But doth suffer a sea-change...


Today the Church remembers Katarina von Bora: “A Roman Catholic nun who left the convent, made her way to Wittenberg and in time became the wife of Protestant reformer Martin Luther, Katharina von Bora became the quintessential pastor’s wife and ministered in many ways to her tempestuous husband. Although Luther married her more for practical than for romantic reasons, he grew to love her deeply and to depend upon her emotional stability and good common sense.”1


She died on this day in 1552. I wanted to lift her up to you today because of the momentous change that took place in her life as she tried to follow where God was calling her. Going from being a nun to being Martin Luther’s wife is a big change! You could even call it a sea change.

Have you heard this term before, ‘sea change’? It means a significant transformation – think of it like a paradigm shift. For Katarina to understand God’s call on her life to be a married Reformer as opposed to a Roman Catholic nun is quite a paradigm shift!


It was William Shakespeare who coined the phrase ‘sea change’, in his play The Tempest: In referring to someone who had died he pens the following,


“Nothing of him that doth fade, But doth suffer a sea-change, into something rich and strange”.

My friends, 2020 has been a sea change for all of us. There has been a great paradigm shift, the size of which we have not yet fully realized.

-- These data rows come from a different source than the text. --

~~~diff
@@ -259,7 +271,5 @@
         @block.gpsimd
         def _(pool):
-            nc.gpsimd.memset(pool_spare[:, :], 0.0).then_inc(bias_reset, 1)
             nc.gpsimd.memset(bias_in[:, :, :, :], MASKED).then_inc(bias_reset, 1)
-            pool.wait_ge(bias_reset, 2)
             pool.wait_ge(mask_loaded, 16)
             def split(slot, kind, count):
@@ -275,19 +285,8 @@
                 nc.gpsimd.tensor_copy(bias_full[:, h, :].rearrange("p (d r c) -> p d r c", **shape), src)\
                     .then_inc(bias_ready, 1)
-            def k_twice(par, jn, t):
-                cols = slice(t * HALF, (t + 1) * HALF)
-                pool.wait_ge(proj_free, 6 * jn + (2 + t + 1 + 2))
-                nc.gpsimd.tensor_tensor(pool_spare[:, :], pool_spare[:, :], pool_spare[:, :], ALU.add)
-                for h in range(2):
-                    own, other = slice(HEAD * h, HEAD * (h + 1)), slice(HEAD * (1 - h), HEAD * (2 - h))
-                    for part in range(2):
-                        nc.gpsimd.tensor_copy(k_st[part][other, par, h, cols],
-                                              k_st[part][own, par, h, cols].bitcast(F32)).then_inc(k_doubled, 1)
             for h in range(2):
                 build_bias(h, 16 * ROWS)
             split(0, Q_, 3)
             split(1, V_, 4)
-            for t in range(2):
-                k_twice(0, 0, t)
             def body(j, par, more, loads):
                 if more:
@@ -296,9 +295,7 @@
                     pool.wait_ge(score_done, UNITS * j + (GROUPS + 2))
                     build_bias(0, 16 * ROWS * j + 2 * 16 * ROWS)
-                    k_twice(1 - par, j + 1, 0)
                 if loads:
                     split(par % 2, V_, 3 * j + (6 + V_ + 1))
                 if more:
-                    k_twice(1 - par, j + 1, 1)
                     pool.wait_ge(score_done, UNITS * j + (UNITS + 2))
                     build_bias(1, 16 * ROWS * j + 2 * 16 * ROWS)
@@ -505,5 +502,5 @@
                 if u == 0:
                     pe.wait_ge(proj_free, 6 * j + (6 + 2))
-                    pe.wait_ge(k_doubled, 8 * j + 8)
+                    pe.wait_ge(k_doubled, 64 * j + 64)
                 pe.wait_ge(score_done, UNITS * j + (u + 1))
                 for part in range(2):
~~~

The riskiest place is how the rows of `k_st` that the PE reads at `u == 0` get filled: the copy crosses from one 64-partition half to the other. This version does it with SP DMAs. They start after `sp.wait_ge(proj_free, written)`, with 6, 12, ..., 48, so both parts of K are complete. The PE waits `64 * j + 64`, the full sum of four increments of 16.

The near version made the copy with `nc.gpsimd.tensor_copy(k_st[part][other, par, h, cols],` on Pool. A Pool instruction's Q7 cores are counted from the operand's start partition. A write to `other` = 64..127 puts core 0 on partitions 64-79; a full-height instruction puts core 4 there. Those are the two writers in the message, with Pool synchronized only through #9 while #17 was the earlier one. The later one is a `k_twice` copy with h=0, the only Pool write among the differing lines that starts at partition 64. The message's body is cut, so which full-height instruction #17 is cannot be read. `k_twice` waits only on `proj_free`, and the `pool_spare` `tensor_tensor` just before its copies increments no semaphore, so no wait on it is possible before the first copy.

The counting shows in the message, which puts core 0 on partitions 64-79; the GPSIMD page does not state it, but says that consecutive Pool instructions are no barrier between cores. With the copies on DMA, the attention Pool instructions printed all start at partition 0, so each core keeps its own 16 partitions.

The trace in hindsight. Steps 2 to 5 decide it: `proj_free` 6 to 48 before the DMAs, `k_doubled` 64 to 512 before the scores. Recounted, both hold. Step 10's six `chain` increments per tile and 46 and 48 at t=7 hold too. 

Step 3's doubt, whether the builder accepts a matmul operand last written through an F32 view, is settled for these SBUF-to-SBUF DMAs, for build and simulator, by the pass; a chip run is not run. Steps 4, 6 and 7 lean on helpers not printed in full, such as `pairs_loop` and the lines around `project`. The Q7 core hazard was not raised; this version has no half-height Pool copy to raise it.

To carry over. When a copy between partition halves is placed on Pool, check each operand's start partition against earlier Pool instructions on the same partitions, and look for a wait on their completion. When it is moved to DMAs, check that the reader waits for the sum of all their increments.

As we look toward 2021, I encourage you to savor every good thing that returns to our corporate life together over time. Gathering in public. Not having to wear a mask everywhere you go. Feeling safe.


Yet, even as you enjoy these gradual improvements in our common life, know that things won’t be the same as they were. Instead we have been forever changed.

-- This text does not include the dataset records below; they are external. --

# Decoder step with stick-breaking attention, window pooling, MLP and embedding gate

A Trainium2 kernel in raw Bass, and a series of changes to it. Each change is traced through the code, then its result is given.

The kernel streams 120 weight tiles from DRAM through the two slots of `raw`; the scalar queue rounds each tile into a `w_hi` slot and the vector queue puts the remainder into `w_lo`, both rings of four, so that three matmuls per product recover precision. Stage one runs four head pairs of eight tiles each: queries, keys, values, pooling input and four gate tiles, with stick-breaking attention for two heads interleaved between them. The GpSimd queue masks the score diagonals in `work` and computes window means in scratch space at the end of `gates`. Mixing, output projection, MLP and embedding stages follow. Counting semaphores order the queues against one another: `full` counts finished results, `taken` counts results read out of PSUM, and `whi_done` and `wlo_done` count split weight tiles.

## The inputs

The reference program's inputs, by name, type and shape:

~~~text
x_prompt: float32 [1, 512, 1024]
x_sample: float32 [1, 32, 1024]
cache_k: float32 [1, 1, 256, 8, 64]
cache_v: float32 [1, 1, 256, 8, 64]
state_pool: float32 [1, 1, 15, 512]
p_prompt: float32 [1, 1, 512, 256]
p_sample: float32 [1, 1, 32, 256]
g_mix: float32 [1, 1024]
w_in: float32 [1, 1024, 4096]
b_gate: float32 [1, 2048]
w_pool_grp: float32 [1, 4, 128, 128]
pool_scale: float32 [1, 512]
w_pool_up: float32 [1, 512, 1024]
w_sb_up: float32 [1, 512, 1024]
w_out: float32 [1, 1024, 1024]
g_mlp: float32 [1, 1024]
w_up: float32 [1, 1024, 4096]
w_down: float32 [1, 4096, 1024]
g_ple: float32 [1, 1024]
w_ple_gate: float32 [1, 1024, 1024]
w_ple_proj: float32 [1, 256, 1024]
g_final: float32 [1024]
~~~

But fear not. As long as we follow where Christ beckons us, no change is too great for us to handle. Rather, we will move from strength to strength and grace to grace. With Christ by our side, there is nothing that we as His Body cannot overcome. Amen.

 

1 Feldmeth, N. P. (2008). In Pocket Dictionary of Church History: Over 300 Terms Clearly and Concisely Defined (p. 27). Downers Grove, IL: IVP Academic.